A mediation analysis framework based on variance component to remove genetic confounding effect

Abstract

Identification of pleiotropy at the single nucleotide polymorphism (SNP) level provides valuable insights into shared genetic signals among phenotypes. One approach to study these signals is through mediation analysis, which dissects the total effect of a SNP on the outcome into a direct effect and an indirect effect through a mediator. However, estimated effects from mediation analysis can be confounded by the genetic correlation between phenotypes, leading to inaccurate results. To address this confounding effect in the context of genetic mediation analysis, we propose a restricted-maximum-likelihood (REML)-based mediation analysis framework called REML-mediation, which can be applied to either individual-level or summary statistics data. Simulations demonstrated that REML-mediation provides unbiased estimates of the true cross-trait causal effect, assuming certain assumptions, albeit with a slightly inflated standard error compared to traditional linear regression.
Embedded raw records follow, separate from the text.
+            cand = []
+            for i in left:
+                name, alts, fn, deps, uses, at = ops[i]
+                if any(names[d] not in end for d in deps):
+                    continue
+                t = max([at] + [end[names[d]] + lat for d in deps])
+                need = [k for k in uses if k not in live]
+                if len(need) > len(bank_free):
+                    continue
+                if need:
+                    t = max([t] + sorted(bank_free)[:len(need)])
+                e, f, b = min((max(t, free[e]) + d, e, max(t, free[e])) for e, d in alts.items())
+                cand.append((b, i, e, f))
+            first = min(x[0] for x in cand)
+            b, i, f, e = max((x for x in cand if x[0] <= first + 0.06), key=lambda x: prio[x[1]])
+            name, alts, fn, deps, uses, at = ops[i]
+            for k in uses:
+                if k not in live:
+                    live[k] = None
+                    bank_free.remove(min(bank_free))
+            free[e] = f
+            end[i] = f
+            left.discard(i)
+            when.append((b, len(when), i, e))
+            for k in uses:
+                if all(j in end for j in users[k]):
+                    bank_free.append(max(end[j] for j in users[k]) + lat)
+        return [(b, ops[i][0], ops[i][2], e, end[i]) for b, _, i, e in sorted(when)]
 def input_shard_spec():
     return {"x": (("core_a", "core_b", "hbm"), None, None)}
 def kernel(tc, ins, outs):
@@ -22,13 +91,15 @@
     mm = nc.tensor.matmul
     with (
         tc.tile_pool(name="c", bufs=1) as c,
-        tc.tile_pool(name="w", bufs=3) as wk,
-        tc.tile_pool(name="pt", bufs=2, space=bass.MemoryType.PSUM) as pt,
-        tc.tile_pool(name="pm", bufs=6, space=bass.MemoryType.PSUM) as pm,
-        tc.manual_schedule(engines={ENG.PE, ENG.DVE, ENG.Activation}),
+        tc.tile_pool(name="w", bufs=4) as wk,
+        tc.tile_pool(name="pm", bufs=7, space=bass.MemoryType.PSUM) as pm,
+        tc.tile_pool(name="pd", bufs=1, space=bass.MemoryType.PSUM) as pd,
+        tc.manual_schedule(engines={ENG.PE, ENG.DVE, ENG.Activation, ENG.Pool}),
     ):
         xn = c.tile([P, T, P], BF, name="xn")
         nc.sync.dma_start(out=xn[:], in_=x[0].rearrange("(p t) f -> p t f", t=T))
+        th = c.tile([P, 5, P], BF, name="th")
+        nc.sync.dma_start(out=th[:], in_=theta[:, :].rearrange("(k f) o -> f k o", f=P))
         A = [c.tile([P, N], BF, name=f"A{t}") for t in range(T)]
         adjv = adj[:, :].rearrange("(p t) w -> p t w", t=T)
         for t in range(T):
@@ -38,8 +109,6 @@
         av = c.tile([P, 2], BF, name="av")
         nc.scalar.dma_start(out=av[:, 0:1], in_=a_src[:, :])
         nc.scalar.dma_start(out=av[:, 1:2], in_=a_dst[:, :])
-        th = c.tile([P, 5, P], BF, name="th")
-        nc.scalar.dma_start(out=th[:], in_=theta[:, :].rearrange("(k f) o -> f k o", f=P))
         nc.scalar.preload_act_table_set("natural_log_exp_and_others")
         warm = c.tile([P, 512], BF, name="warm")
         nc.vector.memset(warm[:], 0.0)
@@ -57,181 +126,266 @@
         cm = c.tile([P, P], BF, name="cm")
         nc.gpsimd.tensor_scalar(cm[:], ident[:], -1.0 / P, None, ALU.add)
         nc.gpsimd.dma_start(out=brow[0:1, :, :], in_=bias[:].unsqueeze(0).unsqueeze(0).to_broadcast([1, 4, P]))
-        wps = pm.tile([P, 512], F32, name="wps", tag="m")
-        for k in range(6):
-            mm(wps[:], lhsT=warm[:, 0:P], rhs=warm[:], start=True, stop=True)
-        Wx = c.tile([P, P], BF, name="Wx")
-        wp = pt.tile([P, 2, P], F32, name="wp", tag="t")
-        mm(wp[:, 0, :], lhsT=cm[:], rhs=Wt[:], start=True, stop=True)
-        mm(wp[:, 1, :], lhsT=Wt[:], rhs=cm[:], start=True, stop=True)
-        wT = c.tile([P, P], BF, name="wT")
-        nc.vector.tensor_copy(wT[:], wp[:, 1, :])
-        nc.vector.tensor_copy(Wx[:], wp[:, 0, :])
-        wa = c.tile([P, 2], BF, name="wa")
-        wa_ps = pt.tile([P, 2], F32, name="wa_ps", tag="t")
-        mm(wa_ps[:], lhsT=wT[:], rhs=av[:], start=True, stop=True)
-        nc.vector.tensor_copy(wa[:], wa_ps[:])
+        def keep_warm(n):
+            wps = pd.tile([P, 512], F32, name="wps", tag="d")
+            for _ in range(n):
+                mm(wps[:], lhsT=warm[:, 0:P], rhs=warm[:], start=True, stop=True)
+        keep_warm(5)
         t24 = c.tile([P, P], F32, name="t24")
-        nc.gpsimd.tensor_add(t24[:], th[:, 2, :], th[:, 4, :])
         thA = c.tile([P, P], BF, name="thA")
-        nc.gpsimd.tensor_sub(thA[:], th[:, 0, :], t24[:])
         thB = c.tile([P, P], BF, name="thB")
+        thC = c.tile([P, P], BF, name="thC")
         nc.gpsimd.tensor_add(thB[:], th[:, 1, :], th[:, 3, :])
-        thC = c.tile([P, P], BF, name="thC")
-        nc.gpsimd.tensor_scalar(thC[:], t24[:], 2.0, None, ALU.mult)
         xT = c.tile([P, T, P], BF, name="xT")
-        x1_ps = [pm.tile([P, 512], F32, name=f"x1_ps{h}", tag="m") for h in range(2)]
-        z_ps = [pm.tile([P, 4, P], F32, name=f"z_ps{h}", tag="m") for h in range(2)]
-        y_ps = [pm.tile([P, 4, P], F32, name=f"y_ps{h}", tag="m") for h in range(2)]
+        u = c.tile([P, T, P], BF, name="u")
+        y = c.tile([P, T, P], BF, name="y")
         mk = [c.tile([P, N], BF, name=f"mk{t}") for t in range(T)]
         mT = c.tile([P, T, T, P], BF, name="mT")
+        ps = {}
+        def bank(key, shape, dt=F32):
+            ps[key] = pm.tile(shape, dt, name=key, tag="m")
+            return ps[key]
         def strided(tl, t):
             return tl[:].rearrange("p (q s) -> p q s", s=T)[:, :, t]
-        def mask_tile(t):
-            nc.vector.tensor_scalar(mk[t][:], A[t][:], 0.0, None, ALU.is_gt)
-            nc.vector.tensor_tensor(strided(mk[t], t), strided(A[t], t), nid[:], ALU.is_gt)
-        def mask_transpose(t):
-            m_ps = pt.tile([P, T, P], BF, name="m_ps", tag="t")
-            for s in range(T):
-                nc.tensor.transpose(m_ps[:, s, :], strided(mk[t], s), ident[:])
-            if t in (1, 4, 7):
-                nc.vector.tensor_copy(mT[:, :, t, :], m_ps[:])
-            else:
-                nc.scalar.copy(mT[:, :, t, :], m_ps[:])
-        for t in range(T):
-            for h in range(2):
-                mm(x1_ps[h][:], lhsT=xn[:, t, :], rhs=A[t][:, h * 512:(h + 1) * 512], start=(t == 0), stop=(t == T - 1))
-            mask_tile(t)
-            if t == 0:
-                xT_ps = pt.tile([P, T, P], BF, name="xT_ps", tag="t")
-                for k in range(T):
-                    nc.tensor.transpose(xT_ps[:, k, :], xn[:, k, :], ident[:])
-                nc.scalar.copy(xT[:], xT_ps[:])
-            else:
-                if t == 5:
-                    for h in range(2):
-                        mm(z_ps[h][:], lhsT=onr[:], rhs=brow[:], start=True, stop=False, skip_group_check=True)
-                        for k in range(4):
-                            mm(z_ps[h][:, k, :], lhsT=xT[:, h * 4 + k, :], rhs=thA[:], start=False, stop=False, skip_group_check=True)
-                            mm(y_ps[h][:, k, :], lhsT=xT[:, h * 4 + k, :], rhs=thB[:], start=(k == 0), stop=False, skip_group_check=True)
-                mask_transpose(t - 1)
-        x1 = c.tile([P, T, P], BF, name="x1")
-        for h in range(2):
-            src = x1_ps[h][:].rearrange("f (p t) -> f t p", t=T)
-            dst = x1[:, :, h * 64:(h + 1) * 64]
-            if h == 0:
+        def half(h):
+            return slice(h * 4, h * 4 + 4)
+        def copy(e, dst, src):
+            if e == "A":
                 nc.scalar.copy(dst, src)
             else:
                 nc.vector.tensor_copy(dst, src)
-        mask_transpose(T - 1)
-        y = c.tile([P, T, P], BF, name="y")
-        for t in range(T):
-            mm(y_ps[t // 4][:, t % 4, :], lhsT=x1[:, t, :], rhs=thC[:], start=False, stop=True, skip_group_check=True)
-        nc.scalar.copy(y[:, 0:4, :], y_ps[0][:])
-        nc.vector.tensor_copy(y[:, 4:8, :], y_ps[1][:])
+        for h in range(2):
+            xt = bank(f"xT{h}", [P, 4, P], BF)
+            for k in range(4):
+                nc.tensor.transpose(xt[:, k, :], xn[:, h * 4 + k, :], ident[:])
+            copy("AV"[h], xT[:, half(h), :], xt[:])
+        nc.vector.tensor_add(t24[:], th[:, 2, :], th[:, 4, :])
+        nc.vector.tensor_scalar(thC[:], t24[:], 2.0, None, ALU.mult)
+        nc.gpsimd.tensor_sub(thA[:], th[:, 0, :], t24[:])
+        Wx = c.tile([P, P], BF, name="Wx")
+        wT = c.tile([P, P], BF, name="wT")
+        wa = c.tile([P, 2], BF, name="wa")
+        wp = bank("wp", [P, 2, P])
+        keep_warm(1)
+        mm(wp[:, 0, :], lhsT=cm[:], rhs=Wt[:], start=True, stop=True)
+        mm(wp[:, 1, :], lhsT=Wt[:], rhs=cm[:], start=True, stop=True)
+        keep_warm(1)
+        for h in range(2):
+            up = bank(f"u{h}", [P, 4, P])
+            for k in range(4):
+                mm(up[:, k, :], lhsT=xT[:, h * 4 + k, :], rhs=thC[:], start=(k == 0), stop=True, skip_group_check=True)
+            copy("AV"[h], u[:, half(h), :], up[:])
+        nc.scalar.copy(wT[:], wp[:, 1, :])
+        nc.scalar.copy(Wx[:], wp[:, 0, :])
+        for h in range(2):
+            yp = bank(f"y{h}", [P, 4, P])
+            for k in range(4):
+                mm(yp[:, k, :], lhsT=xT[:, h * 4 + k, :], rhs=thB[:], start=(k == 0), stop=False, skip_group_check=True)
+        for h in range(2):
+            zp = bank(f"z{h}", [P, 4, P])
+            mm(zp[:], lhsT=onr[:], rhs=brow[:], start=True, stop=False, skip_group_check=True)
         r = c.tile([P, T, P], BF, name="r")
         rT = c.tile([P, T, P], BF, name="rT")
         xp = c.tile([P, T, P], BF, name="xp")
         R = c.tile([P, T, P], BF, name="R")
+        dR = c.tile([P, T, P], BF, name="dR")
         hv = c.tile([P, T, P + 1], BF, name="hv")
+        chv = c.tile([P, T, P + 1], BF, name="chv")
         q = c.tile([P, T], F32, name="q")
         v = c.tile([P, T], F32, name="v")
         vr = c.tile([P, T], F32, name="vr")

To validate the effectiveness of REML-mediation, we applied it to UK Biobank data and analyzed several mediator-outcome trait pairs along with their corresponding sets of pleiotropic SNPs. REML-mediation successfully identified and corrected for genetic confounding effects in these trait pairs, with correction magnitudes ranging from 7% to 39%. These findings highlight the presence of genetic confounding effects in cross-trait epidemiological studies and underscore the importance of accounting for them in data analysis.